In a medium bowl, combine all the marinade ingredients, EXCEPT the cornstarch or flour and whisk well. Then stir the soy curls into the bowl and let them soak for 10-15 minutes. Make sure they all get covered with the marinade.
Meanwhile, add your sliced mushrooms and peppers to a large skillet. Dry sauté to soften and reduce them for 4-5 minutes. You shouldn't need any oil or water since the mushrooms will release their own liquid. If anything is sticking, add a splash of water.

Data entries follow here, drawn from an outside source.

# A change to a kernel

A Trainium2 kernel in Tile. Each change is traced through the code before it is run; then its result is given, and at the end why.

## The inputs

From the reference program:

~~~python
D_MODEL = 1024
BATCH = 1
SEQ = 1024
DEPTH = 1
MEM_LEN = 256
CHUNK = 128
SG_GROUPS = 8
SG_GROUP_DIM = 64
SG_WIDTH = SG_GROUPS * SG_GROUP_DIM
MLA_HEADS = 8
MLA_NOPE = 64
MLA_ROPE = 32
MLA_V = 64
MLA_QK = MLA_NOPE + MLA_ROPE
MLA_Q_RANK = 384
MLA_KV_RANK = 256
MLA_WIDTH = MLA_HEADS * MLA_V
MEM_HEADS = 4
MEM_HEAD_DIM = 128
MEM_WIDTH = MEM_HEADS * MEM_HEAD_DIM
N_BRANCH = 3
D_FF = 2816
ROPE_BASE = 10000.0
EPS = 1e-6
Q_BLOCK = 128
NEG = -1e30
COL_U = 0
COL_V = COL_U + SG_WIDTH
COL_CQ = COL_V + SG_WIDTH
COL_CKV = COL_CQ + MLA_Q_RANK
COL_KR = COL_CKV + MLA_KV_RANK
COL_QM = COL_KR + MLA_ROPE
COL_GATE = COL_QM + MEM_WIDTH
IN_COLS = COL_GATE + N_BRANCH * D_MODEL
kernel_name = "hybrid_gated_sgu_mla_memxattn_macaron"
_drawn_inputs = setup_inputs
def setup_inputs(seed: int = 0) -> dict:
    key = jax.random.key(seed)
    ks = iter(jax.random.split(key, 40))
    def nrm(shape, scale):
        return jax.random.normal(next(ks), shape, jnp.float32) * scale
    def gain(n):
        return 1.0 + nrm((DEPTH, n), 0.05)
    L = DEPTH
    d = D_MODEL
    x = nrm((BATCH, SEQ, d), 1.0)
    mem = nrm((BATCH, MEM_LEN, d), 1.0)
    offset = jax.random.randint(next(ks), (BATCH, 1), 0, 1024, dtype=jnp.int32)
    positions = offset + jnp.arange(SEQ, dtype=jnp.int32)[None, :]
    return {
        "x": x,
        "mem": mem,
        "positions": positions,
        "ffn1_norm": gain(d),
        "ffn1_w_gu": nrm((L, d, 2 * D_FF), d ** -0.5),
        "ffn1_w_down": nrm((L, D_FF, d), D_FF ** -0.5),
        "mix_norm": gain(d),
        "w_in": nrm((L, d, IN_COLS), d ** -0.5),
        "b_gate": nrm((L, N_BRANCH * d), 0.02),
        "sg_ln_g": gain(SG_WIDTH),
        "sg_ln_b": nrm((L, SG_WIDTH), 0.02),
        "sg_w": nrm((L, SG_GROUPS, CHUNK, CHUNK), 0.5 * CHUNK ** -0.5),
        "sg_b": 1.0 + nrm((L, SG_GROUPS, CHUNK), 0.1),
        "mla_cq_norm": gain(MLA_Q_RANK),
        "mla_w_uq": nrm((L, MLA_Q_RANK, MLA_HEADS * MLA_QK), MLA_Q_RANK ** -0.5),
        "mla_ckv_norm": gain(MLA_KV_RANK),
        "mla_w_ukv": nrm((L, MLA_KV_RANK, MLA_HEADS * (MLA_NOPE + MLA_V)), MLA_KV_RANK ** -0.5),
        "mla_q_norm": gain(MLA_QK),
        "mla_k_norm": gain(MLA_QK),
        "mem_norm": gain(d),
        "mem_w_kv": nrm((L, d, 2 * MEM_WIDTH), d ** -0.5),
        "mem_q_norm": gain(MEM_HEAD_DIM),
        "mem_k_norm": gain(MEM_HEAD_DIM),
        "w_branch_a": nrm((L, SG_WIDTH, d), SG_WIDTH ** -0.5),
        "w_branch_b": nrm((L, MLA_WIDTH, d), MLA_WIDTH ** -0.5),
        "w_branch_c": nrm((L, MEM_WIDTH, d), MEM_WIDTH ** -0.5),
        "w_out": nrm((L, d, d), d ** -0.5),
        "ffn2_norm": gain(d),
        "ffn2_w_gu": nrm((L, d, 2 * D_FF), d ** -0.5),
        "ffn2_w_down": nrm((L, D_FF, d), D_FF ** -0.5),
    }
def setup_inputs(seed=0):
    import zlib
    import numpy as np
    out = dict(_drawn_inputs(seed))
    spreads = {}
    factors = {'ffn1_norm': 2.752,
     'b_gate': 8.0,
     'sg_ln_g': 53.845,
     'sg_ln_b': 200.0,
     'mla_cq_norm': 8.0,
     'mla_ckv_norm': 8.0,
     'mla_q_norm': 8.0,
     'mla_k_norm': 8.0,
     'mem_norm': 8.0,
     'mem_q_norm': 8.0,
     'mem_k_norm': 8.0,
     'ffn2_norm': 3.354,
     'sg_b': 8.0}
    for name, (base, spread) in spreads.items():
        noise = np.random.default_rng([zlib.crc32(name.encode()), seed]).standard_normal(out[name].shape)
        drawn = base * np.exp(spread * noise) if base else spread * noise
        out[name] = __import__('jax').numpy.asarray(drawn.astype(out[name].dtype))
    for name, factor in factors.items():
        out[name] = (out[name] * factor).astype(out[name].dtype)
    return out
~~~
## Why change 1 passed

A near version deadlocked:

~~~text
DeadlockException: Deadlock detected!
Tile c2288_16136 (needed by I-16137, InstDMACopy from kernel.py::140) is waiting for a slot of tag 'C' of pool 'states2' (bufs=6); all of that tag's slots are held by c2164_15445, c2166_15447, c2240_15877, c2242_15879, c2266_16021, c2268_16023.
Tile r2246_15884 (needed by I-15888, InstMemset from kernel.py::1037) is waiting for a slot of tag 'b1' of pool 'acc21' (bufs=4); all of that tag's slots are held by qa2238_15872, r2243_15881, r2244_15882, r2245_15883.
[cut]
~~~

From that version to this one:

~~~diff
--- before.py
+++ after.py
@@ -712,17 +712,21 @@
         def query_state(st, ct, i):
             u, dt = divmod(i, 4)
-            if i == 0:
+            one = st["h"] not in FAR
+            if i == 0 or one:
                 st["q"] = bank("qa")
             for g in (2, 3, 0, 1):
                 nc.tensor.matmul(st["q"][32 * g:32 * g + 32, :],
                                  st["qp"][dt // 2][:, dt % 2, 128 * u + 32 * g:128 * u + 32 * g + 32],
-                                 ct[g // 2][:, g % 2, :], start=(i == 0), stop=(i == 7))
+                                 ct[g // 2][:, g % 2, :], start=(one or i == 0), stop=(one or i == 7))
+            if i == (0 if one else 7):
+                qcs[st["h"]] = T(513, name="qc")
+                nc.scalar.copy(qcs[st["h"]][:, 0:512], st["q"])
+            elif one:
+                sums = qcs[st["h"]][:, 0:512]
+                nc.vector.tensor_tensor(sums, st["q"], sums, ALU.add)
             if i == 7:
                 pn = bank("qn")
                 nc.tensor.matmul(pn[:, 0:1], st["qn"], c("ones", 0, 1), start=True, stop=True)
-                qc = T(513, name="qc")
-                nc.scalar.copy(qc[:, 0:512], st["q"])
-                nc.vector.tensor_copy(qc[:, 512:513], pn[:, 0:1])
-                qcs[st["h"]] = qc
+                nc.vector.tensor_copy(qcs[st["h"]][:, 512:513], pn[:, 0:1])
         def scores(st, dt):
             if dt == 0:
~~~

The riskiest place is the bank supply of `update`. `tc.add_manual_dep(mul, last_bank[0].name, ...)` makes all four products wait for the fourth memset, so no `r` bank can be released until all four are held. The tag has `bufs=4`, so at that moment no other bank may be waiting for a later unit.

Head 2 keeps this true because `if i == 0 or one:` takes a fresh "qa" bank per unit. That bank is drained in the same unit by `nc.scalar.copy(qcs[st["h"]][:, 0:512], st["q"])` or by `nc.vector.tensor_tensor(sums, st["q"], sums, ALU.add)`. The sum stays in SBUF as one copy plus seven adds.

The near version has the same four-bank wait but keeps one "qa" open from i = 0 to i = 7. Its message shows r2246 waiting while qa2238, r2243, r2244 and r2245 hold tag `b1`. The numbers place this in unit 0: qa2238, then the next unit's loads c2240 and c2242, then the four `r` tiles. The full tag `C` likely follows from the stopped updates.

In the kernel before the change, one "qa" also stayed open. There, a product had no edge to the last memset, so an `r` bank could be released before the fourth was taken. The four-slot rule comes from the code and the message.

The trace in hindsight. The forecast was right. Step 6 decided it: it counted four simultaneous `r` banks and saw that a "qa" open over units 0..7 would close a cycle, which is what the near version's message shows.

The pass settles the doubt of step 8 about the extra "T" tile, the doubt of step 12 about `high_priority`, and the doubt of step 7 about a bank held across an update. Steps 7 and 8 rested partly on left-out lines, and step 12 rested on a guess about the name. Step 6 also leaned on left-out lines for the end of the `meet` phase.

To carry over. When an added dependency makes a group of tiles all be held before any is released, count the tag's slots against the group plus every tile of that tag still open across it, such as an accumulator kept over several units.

With a slotted spoon or tongs, transfer the soaked soy curls to your skillet with the veggies and RESERVE the sauce. Make sure to fish out the curls from the bowl, and do not dump them in. Sauté for 5 minutes to brown the edges of the soy curls.
Meanwhile, add the cornstarch to the bowl of sauce and stir to combine. Then pour the sauce into the pan with the curls and veggies. Cook over medium heat for 3-5 minutes to thicken the sauce, and serve.
Notes
For a saucier stir fry, double the marinade recipe.
Make sure to use low-sodium vegetable broth for the marinade, since the Tamari/soy sauce has a lot of salt. If you don't have low-sodium broth, use half a cup of the broth with half a cup of water.
For lower sodium, use low-sodium Tamari or low-sodium soy sauce.
Soy curls are not the same as soy chunks. Most natural food aisles or health food stores will have soy curls. Or you can buy them on Amazon.
The nutritional information is for one-fourth of the vegan orange chicken recipe and does not include noodles or rice.